A MIDSUMMER NIGHT'S DREAM, AF2021

By Diana Simmonds
February 26 2021

A MIDSUMMER NIGHT’S DREAM, Adelaide Festival Theatre, 26, 28 February, 2, 3 March 2021. Presented by Adelaide Festival in association with Adelaide Symphony Orchestra. Photography: various

Lucky the he/she/they who is introduced to Benjamin Britten or Shakespeare through this production. Created, in the main by director Neil Armfield and designer Dale Ferguson, A Midsummer Night’s Dream is exquisite, charming, illuminating, and - finally - a joyous experience of words, music, and performance.

In 1960 Britten and his partner-muse, tenor Peter Pears adapted (cut and spliced) Shakespeare’s bonkers and most loved comedy and it quickly became equally successful for the composer. The often low-key yet expressive score begins in appropriately dreamlike sweeps of sound that light up the poetry of the libretto and a troupe of scampering winged imps (Young Adelaide Voices, director Christie Anderson).

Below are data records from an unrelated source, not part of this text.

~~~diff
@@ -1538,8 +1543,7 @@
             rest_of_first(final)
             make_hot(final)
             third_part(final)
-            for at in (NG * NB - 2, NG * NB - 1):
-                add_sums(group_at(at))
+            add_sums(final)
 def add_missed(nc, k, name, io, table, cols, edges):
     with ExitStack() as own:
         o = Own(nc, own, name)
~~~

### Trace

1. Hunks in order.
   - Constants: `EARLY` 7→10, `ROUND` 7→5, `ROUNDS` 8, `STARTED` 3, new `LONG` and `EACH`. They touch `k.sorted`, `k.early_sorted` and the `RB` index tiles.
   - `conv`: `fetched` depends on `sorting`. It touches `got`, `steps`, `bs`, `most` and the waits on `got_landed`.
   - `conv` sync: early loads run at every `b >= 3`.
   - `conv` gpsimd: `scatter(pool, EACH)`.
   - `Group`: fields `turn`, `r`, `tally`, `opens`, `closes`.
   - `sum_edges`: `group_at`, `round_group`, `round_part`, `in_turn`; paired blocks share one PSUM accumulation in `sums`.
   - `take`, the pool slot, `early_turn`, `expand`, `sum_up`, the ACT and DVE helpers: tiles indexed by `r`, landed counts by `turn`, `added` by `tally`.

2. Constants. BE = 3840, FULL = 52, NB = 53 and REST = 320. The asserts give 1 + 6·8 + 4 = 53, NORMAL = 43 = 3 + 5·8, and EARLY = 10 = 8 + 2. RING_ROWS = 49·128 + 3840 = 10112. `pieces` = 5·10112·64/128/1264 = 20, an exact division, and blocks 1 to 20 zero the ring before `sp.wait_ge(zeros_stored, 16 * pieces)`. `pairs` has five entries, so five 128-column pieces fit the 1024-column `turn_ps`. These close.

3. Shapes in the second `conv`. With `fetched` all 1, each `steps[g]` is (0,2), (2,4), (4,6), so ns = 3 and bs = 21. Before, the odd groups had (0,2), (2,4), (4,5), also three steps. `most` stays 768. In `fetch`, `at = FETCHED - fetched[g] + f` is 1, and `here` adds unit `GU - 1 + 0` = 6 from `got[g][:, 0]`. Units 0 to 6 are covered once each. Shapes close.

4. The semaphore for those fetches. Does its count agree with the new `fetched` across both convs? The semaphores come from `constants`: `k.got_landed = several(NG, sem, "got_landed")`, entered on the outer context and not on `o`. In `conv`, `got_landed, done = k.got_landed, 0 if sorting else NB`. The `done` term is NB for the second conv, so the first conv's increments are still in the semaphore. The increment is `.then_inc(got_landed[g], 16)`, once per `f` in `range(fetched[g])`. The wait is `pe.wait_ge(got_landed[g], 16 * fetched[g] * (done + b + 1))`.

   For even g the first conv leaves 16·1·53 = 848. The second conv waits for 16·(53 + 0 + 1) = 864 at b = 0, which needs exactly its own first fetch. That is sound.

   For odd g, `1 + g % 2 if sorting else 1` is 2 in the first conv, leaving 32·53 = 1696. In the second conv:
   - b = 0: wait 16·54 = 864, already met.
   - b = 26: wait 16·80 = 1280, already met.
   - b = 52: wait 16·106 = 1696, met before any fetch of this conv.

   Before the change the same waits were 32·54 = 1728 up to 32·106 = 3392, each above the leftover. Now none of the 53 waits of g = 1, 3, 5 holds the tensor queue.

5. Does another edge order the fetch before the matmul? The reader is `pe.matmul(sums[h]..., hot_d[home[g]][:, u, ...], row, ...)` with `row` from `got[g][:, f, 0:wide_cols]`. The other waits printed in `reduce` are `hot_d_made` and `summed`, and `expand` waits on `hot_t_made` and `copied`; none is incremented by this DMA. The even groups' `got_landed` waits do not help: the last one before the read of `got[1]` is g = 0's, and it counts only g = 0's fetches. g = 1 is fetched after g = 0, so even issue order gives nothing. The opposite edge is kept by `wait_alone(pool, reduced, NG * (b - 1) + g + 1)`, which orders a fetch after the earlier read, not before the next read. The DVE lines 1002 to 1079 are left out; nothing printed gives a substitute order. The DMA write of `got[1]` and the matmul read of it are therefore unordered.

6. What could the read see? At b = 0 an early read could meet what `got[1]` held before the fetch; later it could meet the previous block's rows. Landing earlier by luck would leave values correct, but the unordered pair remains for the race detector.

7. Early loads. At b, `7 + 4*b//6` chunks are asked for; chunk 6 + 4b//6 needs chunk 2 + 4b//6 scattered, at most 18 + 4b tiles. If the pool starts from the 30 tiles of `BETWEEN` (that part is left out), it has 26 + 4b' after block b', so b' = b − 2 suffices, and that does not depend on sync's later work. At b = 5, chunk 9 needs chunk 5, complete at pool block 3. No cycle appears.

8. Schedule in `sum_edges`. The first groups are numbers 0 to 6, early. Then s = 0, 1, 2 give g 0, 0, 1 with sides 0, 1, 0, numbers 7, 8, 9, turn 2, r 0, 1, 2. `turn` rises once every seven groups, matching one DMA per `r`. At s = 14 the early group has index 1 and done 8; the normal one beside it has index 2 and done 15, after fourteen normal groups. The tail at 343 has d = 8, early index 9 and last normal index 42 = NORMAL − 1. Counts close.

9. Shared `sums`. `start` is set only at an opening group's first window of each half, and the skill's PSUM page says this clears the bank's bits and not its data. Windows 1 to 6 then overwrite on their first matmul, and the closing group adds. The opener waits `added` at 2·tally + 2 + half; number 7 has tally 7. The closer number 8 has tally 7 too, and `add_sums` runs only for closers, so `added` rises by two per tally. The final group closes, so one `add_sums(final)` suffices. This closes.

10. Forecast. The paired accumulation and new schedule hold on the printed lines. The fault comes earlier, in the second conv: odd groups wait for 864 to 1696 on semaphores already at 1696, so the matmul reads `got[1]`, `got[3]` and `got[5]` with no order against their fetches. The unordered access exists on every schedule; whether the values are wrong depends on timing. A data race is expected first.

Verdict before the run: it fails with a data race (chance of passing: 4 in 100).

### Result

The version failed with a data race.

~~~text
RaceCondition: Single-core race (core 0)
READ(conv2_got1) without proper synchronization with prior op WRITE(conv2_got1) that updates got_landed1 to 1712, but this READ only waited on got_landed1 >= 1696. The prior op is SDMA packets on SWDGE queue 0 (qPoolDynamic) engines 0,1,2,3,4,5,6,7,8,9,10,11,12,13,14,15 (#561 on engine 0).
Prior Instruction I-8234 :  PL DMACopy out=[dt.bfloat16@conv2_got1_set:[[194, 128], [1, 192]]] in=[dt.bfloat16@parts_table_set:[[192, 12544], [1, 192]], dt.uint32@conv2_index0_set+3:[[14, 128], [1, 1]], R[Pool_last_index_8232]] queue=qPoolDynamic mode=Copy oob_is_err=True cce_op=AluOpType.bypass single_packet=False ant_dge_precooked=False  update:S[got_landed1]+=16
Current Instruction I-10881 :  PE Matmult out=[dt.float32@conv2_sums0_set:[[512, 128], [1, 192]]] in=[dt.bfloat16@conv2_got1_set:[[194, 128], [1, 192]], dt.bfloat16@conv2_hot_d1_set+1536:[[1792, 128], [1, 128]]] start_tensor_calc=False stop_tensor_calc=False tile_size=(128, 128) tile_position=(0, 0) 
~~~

The music changes as each new group of characters is introduced. The fairy king and queen, Oberon (Aryeh Nussbaum Cohen) and Tytania (Rachelle Durkin), give performances as lush and hypnotic as their musical motifs - swathed in glittering finery topped by plumed headdresses. Into the fairy world stumbles the human lovers Lysander (Andrew Goodwin), Hermia (Sally-Anne Russell), Demetrius (James Clayton), and Helena (Leanne Kenneally).

A MIDSUMMER NIGHT'S DREAM, AF2021

Mischievously watching them all and interfering whenever possible is Oberon’s amanuensis of magic, Puck (Mark Coles Smith). Explaining the plot any further would help no one, except to say that in order to celebrate the forthcoming nuptials of Theseus, Duke of Athens (Teddy Tahu Rhodes) and Hippolyta, Queen of the Amazons (Fiona Campbell), a bunch of local tradies has been hired to entertain the gathering...with a play.

The play is, of course, the most lamentable comedy of Pyramus and Thisby and it is seen in preparation and finally in all its dreadful glory as the finale of the play and opera. To this lover of the play, these earnest gents are the undisputed stars of the show: Bottom, the weaver (Warwick Fyfe), Quince, the carpenter (Douglas McNicol), Flute, the bellows-mender (Louis Hurley), Snug, the joiner (Pelham Andrews), Snout, the tinker (Norbert Hohl) and Starveling, the tailor (Jeremy Tatchell), plus their dog and scene-stealer Lock Armfield – a performer with whom WC Fields would never have appeared.

The two hours and 55 minutes (including an interval) are played out on a simple set of green and ethereal scrims on which skeletal leaves and branches are painted and the imps occasionally flit in silhouette  (lighting: Damien Cooper). Above the oblivious players, a diaphanous drape of more green rhythmically rises and falls and shimmers as if the forest itself is breathing and sleeping. It is quite beautiful and mesmeric.

A MIDSUMMER NIGHT'S DREAM, AF2021

That last could be said of the entire production, Paul Kildea conducts the Adelaide Symphony Orchestra with energy and sensitivity and the result is yet another glorious musical and theatrical experience in what has become a traditional opening offering from the Armfield-Healy festivals.

Although visiting American superstar Aryeh Nussbaum Cohen is one of those once-in-a-lifetime voices, it is a tribute to the coherence and quality of the production that he is also first among equals. The night is a triumph for all and a gift to Adelaide 2021.